* [SUPPLIED MATERIAL]
--*--

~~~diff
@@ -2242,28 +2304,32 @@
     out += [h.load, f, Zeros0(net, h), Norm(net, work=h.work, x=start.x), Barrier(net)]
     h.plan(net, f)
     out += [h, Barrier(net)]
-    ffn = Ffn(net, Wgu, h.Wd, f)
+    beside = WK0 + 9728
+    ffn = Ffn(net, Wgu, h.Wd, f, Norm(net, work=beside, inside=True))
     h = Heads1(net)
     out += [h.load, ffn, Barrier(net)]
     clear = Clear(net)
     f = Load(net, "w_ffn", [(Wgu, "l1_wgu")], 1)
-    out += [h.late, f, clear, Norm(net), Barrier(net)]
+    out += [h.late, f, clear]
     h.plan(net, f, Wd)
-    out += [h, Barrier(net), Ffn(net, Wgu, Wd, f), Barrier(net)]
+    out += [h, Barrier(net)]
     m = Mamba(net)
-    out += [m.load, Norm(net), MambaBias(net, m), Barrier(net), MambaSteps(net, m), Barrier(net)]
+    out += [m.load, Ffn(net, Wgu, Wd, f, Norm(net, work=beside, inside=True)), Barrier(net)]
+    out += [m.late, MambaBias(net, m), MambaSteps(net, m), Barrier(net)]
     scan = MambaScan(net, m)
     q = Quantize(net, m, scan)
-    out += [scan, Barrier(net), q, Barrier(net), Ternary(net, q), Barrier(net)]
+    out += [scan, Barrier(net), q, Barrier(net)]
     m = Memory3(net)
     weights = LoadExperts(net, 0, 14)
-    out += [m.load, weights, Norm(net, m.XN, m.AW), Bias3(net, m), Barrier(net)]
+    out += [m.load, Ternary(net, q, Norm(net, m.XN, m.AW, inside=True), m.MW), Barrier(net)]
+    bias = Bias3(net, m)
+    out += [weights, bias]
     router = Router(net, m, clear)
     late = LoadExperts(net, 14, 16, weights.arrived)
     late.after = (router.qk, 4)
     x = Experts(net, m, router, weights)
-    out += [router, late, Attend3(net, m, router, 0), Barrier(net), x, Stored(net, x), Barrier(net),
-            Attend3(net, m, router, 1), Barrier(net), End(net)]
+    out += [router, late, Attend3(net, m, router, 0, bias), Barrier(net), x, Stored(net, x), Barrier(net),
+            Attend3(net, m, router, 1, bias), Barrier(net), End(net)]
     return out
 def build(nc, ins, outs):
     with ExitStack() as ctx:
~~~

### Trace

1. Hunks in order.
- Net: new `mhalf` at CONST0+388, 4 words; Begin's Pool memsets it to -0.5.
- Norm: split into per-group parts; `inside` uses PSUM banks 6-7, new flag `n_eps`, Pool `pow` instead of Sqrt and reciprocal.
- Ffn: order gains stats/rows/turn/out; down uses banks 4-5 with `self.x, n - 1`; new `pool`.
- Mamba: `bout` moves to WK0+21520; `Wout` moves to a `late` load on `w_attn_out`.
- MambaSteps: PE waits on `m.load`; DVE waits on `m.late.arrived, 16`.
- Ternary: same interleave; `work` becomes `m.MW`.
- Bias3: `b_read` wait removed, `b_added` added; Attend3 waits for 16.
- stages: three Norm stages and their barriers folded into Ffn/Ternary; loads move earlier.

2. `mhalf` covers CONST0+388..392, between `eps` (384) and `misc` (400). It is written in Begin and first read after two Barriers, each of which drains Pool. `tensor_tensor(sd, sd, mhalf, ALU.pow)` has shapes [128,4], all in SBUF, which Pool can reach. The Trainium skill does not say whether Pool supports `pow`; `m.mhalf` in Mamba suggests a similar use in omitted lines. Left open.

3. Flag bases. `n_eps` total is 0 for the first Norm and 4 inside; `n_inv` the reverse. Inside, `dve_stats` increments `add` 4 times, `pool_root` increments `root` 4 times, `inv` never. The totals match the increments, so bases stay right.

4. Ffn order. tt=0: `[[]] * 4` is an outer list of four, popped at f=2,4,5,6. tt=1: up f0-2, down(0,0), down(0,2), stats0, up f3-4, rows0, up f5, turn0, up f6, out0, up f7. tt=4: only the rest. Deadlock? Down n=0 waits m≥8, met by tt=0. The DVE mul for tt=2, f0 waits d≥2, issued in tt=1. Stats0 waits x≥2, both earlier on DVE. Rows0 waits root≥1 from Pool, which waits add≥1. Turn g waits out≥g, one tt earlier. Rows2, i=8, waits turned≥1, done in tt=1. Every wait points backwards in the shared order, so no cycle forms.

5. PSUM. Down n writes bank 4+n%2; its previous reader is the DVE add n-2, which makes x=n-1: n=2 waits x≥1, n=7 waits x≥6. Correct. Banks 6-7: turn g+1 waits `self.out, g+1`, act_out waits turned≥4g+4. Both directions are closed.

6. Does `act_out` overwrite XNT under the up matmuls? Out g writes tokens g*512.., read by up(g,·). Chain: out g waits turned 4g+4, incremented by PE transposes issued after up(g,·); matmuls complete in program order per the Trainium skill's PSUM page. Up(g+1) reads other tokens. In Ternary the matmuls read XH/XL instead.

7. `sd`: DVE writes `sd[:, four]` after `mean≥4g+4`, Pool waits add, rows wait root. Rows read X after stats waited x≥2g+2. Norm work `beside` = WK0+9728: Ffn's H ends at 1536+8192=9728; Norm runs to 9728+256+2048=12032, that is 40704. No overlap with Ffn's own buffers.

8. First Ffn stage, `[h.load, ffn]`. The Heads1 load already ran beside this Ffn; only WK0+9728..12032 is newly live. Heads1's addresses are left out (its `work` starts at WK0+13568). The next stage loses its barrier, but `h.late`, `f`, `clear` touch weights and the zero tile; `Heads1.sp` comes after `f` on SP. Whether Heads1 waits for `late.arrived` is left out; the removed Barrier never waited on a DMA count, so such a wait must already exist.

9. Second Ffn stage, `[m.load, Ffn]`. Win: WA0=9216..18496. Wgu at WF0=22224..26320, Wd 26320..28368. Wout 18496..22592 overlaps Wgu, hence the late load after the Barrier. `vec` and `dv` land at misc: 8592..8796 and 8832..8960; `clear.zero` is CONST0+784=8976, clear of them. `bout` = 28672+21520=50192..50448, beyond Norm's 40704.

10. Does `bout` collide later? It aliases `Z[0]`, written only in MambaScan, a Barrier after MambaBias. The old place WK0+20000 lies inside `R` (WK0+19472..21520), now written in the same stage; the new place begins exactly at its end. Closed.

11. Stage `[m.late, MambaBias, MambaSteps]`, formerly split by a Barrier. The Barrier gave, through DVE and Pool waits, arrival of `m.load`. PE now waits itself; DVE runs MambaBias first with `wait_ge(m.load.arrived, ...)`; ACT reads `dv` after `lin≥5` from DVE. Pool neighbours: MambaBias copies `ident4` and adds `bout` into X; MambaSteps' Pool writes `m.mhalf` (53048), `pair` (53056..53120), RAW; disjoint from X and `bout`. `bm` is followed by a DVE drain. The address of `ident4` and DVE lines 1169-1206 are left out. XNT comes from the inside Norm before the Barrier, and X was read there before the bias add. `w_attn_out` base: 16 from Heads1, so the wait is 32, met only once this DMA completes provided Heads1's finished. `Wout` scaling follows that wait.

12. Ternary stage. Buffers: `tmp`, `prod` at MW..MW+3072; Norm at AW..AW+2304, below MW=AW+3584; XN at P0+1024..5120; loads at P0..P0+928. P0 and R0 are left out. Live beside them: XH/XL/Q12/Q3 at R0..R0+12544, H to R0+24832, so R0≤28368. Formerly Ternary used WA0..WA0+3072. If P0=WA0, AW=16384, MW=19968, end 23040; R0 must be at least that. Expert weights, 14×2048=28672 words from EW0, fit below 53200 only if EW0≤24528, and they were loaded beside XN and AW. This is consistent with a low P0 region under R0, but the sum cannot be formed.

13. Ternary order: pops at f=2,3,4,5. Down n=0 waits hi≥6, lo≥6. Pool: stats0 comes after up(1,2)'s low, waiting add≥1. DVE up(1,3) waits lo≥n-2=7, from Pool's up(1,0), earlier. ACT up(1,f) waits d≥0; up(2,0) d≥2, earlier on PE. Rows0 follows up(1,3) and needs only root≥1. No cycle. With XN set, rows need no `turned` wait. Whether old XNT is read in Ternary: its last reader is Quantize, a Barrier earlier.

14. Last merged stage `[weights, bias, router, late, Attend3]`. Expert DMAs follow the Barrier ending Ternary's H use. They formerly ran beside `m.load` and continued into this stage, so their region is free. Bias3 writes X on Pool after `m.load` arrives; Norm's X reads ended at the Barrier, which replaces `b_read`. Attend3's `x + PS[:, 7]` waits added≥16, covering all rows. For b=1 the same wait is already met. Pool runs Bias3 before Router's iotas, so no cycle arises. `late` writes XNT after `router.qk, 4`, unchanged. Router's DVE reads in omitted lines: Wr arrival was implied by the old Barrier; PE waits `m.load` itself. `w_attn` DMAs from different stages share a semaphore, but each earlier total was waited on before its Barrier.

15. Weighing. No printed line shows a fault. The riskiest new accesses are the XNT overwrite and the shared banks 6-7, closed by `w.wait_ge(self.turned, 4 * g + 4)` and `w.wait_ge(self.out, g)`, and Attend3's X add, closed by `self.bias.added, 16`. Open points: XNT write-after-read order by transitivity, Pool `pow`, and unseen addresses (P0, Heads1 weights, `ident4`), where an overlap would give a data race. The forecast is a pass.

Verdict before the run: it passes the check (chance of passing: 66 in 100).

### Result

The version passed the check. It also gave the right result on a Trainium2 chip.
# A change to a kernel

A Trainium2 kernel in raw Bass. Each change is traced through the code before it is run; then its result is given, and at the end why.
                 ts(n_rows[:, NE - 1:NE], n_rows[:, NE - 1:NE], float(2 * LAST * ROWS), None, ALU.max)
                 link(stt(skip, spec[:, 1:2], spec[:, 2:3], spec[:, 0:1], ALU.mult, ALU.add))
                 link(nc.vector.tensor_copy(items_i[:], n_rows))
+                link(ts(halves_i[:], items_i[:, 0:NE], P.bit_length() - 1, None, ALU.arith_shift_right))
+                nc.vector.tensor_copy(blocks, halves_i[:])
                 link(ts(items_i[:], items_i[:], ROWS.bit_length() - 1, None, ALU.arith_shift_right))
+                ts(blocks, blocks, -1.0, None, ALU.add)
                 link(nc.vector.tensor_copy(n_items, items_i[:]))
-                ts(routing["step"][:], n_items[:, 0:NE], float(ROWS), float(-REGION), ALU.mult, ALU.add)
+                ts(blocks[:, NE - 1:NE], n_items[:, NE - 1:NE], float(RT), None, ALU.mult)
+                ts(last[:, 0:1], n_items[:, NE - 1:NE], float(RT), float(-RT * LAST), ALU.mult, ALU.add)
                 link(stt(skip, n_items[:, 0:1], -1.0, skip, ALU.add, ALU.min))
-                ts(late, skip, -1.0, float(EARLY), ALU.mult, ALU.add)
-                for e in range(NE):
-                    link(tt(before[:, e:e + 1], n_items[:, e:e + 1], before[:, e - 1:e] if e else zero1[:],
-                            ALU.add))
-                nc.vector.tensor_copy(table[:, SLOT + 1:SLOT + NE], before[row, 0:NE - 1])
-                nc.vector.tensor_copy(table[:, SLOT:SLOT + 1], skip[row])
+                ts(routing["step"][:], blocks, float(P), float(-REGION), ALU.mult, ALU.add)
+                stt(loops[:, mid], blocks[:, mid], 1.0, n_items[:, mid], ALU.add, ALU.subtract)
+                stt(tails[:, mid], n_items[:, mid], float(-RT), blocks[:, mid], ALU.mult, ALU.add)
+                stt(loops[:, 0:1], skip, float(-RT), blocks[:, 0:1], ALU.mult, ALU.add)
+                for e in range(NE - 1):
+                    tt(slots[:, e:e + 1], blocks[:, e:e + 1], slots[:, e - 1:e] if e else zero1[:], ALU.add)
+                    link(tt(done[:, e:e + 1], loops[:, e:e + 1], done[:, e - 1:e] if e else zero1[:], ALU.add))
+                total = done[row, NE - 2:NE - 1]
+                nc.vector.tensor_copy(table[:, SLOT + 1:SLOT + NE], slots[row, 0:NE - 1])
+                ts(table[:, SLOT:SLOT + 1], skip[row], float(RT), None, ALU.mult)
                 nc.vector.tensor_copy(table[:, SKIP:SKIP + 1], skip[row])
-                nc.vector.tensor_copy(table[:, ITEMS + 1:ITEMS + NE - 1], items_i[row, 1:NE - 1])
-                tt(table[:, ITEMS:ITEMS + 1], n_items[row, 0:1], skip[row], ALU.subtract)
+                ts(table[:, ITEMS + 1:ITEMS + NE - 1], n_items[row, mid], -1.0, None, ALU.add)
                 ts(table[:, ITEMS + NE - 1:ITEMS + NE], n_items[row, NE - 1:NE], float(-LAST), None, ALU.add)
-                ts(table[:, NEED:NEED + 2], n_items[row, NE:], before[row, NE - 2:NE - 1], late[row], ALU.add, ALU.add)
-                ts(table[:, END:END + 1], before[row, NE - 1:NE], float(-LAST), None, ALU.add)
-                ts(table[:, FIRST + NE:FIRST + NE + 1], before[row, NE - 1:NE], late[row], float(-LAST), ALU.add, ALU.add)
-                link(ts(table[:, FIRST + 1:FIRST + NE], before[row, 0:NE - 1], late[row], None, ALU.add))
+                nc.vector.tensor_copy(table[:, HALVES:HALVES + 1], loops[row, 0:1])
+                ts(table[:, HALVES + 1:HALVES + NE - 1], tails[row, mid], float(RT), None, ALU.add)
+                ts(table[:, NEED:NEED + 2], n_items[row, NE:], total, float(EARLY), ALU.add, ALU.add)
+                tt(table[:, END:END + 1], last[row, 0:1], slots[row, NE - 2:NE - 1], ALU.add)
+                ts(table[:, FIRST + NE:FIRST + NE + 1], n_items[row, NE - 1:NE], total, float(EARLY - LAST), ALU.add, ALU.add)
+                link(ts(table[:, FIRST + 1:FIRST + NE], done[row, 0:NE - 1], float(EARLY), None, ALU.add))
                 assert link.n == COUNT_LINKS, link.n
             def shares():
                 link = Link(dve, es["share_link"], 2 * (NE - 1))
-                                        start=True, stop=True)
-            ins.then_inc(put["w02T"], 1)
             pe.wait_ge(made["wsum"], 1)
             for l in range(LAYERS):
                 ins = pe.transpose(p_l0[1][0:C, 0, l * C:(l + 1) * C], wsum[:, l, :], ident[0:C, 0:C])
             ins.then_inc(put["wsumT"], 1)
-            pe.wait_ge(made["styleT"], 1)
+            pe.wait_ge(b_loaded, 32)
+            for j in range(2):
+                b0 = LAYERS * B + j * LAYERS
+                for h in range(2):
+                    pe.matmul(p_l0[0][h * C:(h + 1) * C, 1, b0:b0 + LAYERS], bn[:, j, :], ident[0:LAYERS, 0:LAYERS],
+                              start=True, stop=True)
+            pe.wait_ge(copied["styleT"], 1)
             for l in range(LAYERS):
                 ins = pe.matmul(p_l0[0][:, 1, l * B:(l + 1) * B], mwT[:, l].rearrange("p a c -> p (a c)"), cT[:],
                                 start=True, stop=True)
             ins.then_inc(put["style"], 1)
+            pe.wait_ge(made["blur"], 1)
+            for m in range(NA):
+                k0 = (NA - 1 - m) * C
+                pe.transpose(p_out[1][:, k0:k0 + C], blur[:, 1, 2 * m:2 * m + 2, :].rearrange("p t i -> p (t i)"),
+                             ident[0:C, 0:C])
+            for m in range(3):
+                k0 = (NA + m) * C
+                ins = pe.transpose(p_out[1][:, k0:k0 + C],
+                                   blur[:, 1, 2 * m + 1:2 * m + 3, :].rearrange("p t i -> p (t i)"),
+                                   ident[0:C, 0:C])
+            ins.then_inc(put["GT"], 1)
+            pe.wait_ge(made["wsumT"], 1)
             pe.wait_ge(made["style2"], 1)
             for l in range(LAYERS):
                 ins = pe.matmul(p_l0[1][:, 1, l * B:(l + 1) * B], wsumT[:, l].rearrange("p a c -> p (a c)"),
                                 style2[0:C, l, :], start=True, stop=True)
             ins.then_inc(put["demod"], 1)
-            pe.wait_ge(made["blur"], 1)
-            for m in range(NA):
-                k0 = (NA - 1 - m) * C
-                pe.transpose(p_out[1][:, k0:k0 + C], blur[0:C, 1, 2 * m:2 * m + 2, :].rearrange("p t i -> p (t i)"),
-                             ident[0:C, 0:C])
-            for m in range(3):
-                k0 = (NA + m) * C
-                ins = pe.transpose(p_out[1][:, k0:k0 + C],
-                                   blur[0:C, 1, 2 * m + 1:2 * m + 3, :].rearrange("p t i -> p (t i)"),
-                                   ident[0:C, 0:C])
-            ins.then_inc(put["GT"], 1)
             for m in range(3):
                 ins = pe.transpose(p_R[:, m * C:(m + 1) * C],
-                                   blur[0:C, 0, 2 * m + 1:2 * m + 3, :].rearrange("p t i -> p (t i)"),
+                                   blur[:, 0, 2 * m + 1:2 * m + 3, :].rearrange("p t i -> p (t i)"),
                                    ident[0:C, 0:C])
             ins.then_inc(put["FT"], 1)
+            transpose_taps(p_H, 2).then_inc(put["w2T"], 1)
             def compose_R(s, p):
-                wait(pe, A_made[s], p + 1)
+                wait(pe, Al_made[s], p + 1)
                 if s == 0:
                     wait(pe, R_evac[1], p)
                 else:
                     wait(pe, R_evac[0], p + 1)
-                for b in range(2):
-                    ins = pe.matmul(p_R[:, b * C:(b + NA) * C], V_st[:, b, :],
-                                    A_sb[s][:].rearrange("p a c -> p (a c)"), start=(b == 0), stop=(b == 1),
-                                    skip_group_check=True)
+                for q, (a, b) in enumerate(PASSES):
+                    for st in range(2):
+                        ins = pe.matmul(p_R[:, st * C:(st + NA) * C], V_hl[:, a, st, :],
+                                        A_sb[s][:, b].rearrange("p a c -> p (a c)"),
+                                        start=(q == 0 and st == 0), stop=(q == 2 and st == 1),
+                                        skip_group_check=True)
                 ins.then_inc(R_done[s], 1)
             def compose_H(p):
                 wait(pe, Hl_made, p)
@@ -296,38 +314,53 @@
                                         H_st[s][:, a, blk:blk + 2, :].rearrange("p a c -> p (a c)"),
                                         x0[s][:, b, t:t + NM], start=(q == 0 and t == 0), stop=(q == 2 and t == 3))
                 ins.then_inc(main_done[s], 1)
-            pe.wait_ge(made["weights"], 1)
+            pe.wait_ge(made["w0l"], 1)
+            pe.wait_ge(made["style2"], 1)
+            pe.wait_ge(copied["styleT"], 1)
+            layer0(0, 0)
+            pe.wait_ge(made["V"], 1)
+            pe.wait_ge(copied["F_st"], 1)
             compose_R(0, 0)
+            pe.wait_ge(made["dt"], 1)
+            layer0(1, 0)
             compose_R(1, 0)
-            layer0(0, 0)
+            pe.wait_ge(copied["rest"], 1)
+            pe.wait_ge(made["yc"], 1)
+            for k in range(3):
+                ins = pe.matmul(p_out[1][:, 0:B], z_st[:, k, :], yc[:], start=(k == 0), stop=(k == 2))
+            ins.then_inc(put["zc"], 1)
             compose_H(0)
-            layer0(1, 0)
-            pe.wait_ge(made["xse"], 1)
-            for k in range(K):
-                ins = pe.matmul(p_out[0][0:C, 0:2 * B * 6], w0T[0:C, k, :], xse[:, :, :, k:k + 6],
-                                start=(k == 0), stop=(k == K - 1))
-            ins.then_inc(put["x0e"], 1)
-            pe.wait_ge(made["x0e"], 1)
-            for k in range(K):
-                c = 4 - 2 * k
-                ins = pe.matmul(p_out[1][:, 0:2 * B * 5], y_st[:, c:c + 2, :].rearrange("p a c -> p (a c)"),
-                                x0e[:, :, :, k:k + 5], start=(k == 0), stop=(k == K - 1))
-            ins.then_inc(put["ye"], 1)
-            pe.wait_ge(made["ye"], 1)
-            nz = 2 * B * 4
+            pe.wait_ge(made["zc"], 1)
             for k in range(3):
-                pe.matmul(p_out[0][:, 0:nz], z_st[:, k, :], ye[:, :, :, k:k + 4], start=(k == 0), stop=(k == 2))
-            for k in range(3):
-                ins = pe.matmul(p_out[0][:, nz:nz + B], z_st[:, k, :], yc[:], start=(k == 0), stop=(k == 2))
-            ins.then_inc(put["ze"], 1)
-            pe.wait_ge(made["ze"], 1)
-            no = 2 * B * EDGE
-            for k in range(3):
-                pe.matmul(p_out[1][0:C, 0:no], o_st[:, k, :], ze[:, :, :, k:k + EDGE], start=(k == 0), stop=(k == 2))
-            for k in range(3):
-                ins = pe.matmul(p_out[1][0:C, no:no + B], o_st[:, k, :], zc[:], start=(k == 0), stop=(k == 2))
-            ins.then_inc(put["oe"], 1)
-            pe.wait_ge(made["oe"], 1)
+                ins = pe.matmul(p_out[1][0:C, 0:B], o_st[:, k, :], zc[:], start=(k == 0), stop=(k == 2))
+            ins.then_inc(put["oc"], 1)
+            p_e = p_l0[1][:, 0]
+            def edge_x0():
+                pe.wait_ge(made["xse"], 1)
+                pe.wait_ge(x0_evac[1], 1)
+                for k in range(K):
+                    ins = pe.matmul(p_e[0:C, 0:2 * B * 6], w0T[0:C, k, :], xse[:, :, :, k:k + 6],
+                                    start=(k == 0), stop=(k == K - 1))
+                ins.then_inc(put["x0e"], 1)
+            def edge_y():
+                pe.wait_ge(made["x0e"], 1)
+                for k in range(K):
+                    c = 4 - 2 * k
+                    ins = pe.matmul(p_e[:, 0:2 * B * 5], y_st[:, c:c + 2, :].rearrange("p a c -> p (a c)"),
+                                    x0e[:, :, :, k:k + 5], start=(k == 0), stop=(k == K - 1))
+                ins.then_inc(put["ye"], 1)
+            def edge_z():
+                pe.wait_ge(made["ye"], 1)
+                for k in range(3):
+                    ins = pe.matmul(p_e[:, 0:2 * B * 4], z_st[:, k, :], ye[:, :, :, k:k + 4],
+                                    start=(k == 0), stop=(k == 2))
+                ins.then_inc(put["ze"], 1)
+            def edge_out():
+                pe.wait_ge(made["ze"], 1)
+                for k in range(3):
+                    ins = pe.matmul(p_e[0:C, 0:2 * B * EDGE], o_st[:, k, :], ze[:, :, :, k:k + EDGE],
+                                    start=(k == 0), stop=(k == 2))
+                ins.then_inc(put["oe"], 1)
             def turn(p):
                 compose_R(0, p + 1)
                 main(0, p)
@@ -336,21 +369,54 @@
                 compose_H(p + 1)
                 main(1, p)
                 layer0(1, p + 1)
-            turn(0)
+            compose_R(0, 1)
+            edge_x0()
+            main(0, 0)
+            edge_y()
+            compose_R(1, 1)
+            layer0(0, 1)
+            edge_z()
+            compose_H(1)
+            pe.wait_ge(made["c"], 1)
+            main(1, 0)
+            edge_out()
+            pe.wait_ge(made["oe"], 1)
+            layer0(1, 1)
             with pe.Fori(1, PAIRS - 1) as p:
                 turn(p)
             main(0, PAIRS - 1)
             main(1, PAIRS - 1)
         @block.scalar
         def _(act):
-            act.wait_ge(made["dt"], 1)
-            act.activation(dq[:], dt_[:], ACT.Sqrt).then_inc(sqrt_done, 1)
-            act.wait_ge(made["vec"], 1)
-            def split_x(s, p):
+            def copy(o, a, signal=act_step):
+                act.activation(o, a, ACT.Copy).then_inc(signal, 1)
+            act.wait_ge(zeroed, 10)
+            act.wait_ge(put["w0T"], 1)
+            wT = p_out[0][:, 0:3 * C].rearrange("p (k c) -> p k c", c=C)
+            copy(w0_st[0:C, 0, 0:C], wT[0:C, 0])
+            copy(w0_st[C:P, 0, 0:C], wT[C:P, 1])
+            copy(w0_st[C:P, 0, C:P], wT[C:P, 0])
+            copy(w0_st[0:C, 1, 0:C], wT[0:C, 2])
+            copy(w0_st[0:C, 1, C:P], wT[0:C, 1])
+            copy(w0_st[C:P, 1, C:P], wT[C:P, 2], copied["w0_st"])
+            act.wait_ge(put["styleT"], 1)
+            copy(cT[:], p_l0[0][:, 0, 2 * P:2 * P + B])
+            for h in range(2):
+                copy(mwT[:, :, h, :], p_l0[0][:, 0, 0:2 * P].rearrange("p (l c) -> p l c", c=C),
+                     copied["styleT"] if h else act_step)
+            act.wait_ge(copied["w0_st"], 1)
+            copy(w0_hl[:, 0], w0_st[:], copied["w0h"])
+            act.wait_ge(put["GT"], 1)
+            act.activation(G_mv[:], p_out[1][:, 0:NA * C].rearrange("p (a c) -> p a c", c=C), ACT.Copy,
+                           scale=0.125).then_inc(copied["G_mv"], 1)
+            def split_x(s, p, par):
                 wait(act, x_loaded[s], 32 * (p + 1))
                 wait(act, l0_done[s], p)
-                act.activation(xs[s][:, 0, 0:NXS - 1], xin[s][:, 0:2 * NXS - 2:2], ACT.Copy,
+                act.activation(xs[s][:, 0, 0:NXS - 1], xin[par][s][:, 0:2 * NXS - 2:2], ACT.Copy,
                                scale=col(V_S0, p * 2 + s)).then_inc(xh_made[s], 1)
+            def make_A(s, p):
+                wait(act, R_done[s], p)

--*--

* [TASK DETAILS] Every line with the string "uses" in the material should be returned.

* [WRITTEN ANSWER]
- Norm: split into per-group parts; `inside` uses PSUM banks 6-7, new flag `n_eps`, Pool `pow` instead of Sqrt and reciprocal.
- Ffn: order gains stats/rows/turn/out; down uses banks 4-5 with `self.x, n - 1`; new `pool`.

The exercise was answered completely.